Start of Block

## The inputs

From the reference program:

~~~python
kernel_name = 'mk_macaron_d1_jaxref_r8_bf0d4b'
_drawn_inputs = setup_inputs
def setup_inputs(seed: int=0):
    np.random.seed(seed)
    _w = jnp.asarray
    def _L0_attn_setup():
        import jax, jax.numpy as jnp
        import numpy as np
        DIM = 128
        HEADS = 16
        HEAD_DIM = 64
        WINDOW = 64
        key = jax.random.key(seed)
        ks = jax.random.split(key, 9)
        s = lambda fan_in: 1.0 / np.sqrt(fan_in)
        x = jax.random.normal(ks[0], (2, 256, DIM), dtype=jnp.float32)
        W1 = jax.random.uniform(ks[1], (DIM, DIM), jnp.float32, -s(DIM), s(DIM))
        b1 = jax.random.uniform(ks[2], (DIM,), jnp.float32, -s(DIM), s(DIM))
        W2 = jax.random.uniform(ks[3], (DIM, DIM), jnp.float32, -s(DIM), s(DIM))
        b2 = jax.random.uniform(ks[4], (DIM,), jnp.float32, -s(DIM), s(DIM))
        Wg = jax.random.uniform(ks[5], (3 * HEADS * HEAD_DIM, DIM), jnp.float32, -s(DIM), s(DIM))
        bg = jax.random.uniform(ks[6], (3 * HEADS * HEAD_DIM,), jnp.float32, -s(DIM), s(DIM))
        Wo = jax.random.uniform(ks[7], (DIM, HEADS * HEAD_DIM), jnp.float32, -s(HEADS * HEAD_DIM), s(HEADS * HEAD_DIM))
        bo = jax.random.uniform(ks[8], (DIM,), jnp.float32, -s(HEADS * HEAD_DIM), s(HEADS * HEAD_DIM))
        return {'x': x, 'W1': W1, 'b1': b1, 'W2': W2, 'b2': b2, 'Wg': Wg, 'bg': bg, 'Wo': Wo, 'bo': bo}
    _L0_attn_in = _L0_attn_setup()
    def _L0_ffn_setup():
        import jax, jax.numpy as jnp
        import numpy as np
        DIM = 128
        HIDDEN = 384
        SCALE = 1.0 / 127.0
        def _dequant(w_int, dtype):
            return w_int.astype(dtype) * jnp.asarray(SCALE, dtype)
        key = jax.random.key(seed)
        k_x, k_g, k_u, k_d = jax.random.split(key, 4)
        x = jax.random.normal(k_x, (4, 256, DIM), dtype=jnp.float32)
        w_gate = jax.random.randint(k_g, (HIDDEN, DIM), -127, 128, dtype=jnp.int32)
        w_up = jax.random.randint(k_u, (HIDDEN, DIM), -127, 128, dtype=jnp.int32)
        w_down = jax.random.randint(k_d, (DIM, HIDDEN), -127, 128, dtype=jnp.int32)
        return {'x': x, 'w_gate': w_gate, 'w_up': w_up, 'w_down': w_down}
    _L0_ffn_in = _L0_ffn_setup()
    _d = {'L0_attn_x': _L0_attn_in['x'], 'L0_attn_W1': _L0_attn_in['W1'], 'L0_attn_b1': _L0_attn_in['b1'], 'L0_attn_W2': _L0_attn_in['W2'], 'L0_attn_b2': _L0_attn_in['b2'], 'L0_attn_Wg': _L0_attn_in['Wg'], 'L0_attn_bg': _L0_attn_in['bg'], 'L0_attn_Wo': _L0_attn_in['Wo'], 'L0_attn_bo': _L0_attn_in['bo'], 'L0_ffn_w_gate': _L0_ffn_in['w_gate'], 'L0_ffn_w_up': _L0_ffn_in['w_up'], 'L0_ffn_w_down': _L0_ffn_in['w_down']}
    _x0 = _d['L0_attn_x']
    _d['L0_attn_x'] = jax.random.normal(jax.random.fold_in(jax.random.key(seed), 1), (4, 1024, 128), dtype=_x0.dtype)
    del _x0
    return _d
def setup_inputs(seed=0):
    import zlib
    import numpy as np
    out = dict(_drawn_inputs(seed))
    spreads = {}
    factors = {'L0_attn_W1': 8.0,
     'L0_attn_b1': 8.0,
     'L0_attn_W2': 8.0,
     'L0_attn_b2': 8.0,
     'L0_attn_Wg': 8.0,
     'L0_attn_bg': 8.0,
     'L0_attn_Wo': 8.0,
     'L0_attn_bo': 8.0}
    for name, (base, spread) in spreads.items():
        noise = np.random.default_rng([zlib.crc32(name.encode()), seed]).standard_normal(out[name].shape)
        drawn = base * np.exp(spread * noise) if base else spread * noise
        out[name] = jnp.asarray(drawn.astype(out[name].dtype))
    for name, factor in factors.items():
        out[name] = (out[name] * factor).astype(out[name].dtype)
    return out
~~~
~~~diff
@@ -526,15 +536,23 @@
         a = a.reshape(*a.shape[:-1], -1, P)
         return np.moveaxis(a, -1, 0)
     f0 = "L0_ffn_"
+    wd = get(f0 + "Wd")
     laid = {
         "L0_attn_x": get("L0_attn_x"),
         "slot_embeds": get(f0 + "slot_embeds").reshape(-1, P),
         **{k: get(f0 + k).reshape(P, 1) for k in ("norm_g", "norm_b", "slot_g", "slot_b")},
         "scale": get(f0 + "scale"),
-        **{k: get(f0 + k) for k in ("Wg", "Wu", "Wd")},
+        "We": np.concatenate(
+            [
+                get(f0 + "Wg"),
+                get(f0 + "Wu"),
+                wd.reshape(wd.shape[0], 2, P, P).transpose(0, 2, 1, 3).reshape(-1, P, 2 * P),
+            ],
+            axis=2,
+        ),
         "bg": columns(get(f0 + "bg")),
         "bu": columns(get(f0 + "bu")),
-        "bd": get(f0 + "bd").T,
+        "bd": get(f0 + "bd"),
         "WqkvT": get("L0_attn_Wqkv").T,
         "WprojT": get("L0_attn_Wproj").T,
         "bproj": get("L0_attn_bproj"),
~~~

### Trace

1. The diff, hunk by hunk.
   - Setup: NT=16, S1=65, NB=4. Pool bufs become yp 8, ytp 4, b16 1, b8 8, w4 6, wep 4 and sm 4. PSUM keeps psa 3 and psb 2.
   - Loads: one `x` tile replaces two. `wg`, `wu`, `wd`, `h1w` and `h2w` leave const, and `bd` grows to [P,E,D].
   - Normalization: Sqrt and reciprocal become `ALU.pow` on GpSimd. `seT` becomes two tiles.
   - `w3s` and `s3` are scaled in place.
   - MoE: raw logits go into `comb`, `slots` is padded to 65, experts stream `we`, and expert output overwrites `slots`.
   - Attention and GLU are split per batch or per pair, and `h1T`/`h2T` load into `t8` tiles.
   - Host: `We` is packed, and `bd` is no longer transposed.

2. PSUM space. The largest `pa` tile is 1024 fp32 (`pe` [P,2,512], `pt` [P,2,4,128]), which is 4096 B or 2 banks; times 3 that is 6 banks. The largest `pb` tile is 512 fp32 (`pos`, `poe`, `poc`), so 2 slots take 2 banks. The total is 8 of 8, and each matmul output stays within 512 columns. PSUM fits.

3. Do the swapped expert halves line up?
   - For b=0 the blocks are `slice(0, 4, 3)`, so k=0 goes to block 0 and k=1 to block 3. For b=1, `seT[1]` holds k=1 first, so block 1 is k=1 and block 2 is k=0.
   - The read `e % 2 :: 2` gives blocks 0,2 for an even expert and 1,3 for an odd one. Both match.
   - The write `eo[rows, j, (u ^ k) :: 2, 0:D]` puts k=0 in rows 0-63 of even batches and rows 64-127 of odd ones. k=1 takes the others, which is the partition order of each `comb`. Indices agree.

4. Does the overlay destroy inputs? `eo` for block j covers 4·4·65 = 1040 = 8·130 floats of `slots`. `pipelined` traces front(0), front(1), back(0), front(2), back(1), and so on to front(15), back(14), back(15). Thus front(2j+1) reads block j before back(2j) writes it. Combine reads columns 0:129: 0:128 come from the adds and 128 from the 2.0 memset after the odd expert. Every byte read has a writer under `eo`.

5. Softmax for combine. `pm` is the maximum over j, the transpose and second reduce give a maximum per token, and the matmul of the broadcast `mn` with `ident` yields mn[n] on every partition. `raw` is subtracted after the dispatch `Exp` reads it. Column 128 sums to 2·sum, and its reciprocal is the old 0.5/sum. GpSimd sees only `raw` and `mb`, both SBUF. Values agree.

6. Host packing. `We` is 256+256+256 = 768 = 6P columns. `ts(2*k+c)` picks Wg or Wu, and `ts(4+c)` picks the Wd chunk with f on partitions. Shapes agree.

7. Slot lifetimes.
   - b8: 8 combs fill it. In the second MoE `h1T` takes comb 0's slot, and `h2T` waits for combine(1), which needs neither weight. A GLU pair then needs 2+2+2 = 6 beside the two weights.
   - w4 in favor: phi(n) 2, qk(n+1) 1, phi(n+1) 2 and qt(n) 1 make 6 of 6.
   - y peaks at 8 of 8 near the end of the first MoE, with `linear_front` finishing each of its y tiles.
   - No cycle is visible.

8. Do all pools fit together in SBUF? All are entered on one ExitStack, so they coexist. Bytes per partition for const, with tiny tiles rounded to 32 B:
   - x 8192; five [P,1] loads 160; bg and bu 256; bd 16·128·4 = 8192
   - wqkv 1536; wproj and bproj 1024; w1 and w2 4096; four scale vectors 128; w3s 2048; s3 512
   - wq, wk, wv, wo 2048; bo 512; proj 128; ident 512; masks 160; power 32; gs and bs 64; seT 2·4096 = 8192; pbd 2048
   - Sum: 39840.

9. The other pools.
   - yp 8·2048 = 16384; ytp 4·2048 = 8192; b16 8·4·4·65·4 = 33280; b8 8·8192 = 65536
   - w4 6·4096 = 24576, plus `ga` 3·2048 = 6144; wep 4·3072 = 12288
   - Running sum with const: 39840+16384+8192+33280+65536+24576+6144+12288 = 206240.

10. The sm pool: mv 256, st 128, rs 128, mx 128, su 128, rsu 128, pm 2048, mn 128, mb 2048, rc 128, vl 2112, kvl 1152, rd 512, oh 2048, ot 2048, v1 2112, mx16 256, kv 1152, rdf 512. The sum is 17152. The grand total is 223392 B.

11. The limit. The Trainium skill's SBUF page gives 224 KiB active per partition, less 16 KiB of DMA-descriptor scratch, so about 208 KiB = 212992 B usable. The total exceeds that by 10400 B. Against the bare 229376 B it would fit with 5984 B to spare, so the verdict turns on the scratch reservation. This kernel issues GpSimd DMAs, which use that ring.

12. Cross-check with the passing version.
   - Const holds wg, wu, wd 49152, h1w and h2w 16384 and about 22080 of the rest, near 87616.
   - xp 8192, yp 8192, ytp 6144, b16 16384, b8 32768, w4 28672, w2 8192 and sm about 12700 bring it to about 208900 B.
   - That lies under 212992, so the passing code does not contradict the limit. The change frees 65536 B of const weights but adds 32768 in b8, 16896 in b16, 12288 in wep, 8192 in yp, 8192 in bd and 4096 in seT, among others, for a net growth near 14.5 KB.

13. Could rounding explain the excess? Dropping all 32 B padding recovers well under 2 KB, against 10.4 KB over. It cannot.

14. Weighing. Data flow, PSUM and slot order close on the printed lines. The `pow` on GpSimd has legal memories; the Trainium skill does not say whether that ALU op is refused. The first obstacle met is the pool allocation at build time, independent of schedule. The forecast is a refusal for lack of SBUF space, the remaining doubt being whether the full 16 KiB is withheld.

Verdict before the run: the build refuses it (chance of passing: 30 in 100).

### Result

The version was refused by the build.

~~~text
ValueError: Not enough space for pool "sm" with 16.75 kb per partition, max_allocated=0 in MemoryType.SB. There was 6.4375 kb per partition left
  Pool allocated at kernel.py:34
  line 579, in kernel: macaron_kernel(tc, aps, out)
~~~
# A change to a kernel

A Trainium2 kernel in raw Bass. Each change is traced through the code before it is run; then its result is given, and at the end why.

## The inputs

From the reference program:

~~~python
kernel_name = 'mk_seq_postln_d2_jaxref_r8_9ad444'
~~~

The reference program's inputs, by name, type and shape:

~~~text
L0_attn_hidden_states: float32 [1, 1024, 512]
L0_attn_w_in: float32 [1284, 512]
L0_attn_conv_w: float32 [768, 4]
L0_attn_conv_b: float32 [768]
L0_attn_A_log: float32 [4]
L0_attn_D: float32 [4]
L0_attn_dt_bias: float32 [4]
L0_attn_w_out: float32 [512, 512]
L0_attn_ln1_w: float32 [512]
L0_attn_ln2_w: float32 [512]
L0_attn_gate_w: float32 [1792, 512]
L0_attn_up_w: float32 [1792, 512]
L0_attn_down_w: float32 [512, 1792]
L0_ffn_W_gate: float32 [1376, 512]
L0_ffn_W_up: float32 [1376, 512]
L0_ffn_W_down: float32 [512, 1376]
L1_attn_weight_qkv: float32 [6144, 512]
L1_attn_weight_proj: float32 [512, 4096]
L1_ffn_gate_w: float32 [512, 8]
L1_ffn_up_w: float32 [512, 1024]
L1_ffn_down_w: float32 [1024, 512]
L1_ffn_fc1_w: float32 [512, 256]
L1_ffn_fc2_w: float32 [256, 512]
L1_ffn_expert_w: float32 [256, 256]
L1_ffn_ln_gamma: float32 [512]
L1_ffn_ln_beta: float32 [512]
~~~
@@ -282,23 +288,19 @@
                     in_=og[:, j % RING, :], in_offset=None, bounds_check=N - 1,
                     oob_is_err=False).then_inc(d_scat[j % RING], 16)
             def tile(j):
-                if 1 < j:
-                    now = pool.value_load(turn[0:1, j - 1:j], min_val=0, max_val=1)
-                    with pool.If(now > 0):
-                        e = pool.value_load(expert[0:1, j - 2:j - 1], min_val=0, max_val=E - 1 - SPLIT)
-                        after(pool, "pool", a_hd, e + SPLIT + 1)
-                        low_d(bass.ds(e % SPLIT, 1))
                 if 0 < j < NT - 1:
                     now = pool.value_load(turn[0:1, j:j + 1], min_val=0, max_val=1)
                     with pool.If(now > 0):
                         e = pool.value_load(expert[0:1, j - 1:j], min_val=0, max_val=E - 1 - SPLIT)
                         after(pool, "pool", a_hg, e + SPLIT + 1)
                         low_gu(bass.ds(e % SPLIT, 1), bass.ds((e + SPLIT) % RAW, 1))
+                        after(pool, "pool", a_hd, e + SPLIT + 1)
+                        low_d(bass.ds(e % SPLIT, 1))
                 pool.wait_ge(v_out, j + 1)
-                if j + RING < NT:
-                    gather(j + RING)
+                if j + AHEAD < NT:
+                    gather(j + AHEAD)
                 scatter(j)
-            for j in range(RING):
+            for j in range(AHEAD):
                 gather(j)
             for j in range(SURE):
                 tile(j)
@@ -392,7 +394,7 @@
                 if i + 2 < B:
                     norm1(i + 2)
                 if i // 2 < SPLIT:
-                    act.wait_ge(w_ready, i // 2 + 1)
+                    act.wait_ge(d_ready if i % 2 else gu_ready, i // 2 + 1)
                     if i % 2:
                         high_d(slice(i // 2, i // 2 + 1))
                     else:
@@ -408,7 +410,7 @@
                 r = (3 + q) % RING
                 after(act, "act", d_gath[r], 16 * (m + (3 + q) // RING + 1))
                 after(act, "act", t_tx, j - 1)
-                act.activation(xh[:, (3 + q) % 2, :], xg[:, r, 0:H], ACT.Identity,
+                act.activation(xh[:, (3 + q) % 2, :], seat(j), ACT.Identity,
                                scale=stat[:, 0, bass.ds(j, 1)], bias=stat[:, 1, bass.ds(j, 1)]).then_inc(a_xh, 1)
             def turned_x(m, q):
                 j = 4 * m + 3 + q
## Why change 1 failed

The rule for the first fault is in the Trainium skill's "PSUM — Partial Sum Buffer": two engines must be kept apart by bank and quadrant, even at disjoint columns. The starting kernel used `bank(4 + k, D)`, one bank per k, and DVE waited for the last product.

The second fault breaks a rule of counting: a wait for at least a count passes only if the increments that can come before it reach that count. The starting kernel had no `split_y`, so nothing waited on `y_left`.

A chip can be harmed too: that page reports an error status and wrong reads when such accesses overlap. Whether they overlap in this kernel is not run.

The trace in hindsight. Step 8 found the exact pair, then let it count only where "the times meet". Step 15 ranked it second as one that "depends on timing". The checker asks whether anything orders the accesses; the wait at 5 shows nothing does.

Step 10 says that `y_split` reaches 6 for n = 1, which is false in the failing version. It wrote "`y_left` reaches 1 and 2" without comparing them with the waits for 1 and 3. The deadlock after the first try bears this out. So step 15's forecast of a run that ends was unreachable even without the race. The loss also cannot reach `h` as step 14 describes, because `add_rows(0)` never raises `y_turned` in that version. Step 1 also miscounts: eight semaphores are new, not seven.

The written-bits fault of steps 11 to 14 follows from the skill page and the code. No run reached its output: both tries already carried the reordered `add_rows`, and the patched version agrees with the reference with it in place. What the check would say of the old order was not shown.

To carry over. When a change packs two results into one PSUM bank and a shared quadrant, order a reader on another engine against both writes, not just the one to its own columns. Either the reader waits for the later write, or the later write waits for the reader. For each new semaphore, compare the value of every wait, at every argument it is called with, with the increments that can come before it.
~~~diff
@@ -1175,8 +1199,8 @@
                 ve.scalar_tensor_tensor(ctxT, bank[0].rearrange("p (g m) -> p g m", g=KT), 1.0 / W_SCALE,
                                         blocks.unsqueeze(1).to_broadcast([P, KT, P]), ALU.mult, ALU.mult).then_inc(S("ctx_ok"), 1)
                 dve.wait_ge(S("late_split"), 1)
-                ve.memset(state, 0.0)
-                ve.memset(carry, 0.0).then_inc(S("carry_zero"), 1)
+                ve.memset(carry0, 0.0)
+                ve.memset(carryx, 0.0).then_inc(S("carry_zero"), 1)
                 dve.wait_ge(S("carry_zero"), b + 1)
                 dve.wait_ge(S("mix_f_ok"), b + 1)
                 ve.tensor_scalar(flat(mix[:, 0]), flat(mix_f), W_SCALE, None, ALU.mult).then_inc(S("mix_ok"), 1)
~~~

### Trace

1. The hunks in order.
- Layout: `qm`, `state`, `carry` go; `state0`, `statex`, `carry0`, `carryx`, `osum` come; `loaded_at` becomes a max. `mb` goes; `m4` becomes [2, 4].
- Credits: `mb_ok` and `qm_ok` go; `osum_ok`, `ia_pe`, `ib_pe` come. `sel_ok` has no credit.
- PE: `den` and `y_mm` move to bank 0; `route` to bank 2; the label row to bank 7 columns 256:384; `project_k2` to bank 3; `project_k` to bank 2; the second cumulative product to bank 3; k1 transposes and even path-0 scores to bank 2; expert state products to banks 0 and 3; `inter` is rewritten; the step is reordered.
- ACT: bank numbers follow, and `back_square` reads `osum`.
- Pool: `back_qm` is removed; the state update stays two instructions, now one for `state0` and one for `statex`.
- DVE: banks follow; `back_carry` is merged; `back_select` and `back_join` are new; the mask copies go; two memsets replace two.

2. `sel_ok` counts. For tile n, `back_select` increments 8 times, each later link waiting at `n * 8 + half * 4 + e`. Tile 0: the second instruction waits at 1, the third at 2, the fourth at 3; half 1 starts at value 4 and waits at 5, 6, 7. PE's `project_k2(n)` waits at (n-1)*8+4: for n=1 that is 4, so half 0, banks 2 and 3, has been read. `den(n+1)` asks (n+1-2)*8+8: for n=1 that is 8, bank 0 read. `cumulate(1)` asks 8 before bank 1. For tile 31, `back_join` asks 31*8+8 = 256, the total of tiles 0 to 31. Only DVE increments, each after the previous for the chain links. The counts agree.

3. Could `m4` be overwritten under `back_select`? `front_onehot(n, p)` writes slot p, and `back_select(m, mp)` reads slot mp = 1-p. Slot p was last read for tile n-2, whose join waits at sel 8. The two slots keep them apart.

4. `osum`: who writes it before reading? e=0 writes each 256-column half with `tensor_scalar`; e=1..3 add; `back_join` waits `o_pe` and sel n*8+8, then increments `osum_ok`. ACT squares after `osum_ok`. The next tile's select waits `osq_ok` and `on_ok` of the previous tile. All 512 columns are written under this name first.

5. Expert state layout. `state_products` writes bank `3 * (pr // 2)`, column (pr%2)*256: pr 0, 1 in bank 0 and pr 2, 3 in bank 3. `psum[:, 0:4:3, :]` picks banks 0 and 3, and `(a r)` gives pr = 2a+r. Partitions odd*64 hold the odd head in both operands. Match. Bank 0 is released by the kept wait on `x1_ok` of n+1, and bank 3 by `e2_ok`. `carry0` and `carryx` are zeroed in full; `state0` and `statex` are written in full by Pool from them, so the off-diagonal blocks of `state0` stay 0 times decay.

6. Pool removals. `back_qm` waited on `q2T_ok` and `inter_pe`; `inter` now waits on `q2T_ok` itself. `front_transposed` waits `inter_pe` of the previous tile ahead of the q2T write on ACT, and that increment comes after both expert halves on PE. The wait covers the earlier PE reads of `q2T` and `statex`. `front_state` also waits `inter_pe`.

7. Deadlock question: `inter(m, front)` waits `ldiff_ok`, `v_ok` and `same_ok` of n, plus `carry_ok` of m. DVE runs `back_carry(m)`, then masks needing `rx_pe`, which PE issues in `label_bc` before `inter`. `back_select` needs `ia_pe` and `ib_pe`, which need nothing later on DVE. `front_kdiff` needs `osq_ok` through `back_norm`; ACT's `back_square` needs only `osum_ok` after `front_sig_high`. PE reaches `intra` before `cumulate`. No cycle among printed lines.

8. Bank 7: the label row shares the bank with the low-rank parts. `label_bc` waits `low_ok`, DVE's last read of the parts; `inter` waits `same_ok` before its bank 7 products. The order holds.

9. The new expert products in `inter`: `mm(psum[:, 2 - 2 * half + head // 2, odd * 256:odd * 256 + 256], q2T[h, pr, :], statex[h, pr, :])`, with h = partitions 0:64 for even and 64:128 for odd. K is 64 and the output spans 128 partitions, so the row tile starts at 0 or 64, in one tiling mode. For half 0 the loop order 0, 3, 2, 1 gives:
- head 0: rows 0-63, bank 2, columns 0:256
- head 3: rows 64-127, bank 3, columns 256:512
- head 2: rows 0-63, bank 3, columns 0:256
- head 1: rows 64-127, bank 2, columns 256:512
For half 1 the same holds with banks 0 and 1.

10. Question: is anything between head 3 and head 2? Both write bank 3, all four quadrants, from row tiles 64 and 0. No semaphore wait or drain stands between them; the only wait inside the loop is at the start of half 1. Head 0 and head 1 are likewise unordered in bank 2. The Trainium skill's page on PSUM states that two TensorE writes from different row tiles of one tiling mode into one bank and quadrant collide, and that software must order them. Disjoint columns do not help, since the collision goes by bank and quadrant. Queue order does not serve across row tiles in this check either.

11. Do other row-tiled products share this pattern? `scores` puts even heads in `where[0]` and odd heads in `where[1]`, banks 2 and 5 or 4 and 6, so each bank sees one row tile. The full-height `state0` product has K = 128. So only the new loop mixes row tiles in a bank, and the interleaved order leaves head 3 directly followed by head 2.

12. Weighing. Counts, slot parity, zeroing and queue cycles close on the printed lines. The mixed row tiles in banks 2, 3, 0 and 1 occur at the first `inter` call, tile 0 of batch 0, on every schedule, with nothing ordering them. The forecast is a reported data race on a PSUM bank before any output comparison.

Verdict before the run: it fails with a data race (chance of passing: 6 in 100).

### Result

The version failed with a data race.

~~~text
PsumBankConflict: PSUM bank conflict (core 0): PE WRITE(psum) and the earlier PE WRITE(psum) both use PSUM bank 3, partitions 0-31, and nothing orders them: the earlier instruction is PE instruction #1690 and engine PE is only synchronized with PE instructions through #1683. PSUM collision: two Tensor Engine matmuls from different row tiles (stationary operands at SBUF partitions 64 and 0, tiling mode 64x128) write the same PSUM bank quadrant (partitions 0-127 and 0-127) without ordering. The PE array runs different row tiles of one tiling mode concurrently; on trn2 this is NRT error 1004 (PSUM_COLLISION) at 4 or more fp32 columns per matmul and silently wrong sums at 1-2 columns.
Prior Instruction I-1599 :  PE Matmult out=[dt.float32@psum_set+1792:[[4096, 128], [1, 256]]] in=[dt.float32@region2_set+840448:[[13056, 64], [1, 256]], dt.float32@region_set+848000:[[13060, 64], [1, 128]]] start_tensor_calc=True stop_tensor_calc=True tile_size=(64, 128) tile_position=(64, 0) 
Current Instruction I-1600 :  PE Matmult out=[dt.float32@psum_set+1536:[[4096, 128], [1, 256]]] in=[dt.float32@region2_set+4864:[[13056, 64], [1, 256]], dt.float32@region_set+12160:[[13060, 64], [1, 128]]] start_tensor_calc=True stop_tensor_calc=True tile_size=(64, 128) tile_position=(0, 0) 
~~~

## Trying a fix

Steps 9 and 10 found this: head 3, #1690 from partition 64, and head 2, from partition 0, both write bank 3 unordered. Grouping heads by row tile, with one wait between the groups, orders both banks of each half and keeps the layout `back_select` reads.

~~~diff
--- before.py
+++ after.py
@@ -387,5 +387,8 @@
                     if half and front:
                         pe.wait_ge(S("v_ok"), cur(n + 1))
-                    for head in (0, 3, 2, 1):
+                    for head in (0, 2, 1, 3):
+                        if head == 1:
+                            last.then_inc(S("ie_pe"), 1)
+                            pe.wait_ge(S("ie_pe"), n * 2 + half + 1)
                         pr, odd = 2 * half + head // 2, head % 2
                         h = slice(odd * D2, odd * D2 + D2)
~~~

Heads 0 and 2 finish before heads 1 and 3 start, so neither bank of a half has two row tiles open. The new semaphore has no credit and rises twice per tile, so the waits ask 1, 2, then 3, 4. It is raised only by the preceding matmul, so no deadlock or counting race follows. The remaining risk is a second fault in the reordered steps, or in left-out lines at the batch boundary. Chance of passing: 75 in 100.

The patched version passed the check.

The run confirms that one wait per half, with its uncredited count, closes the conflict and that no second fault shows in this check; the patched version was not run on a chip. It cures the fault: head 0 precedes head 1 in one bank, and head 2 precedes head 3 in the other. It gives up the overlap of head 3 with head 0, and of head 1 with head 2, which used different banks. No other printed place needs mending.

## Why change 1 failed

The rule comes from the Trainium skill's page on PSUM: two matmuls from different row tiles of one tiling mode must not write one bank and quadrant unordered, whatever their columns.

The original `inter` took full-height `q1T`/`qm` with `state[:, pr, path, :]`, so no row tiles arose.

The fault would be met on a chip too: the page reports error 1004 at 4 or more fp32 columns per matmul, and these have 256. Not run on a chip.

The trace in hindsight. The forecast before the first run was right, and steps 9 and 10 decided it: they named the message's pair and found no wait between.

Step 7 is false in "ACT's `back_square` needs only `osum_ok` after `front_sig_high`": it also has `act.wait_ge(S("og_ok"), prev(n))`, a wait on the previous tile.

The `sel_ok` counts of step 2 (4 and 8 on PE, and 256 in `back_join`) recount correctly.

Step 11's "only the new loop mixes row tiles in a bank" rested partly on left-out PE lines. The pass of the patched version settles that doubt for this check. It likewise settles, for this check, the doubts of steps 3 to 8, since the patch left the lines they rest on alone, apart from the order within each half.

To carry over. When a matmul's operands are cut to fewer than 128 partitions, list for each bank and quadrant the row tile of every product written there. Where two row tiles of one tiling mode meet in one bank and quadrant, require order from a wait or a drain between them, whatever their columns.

End of Block

#### [ASSIGNED TASK]
Every line above from the line with "- ACT: bank" to the line with "- DVE: banks" is wanted, ends included; write them out exactly and add no other line.

#### [ANSWER AREA]
- ACT: bank numbers follow, and `back_square` reads `osum`.
- Pool: `back_qm` is removed; the state update stays two instructions, now one for `state0` and one for `statex`.
- DVE: banks follow; `back_carry` is merged; `back_select` and `back_join` are new; the mask copies go; two memsets replace two.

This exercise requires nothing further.